Dataset entries:
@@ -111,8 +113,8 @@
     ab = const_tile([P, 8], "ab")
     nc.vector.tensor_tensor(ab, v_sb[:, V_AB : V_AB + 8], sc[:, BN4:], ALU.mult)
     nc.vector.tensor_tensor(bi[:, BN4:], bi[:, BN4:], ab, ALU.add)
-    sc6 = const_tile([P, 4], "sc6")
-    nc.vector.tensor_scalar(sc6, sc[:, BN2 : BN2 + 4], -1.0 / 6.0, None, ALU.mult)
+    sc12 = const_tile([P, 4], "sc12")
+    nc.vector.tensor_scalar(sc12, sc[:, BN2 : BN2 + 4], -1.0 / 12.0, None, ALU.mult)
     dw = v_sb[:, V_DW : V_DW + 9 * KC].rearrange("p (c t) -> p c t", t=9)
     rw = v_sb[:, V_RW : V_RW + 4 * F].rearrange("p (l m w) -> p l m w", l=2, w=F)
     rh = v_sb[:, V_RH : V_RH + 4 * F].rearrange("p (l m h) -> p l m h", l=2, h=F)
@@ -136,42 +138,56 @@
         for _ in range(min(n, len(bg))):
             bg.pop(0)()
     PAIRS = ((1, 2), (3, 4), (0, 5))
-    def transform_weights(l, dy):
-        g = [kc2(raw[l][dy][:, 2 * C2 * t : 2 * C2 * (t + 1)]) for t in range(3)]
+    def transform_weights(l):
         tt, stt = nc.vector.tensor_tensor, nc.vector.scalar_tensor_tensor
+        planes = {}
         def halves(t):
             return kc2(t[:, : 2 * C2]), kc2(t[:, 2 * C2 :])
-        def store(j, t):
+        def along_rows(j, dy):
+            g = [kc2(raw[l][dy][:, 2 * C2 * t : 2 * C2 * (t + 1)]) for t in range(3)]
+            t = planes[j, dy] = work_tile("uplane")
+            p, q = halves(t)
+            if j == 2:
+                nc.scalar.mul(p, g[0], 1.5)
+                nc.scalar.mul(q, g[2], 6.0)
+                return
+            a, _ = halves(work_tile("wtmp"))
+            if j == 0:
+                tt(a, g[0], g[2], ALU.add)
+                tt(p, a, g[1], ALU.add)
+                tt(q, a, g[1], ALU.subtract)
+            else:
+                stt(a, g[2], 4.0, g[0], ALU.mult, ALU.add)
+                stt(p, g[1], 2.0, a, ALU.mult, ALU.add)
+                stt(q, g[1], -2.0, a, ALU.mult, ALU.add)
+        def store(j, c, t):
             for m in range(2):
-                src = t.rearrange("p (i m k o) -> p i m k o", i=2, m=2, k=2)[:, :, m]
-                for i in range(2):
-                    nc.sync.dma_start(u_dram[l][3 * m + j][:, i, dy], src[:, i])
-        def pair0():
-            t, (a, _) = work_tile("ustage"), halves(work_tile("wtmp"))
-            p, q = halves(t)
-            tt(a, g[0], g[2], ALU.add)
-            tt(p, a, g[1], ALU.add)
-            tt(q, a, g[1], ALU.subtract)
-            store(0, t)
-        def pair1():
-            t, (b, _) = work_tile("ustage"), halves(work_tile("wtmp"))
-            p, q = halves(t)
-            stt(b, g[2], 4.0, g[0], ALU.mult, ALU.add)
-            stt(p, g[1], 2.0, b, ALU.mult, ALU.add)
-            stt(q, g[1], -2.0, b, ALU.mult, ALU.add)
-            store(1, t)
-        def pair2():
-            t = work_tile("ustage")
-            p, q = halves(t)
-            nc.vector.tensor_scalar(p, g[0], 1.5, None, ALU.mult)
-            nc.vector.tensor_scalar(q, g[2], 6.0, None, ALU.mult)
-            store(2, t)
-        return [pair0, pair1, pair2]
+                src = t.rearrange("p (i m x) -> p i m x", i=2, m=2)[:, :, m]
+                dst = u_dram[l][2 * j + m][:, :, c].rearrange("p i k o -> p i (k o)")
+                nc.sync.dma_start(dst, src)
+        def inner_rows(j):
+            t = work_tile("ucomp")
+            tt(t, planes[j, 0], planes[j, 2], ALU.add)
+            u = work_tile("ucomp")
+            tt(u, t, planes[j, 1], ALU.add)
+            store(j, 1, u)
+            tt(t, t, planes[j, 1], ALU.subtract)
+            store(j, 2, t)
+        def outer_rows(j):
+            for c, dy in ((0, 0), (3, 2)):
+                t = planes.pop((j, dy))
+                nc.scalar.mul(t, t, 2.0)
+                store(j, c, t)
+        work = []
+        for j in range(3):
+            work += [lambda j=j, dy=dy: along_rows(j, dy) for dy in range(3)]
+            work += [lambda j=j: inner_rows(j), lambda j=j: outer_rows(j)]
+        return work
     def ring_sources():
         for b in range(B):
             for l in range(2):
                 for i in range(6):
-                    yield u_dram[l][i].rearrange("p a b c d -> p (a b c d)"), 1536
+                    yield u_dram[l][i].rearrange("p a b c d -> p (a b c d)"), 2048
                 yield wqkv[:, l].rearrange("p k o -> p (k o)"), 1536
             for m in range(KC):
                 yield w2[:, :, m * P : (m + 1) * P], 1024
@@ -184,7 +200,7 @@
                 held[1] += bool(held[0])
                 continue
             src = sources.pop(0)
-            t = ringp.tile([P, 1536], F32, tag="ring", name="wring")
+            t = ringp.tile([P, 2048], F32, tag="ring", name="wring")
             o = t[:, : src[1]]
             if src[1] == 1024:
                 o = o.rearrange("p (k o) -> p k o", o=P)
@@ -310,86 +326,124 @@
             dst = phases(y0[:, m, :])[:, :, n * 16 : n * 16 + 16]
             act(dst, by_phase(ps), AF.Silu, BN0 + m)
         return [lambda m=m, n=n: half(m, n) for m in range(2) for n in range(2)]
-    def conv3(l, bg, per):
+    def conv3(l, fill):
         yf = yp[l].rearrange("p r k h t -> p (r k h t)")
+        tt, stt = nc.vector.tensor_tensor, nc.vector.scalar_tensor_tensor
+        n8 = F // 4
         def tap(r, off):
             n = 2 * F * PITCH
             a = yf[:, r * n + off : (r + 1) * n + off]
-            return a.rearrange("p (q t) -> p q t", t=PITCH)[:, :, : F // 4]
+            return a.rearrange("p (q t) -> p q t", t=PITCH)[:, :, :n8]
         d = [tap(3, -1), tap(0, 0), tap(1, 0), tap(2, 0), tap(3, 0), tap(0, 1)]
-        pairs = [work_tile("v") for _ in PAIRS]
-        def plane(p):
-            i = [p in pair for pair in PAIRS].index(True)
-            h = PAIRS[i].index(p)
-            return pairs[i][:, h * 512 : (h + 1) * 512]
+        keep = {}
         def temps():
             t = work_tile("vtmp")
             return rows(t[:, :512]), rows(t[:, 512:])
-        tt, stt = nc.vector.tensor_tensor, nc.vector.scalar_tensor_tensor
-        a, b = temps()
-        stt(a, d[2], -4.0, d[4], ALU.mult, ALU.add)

**Activity**
Copy all the lines above that hold the string "ustage".

**Result for this task**
-            t, (a, _) = work_tile("ustage"), halves(work_tile("wtmp"))
-            t, (b, _) = work_tile("ustage"), halves(work_tile("wtmp"))
-            t = work_tile("ustage")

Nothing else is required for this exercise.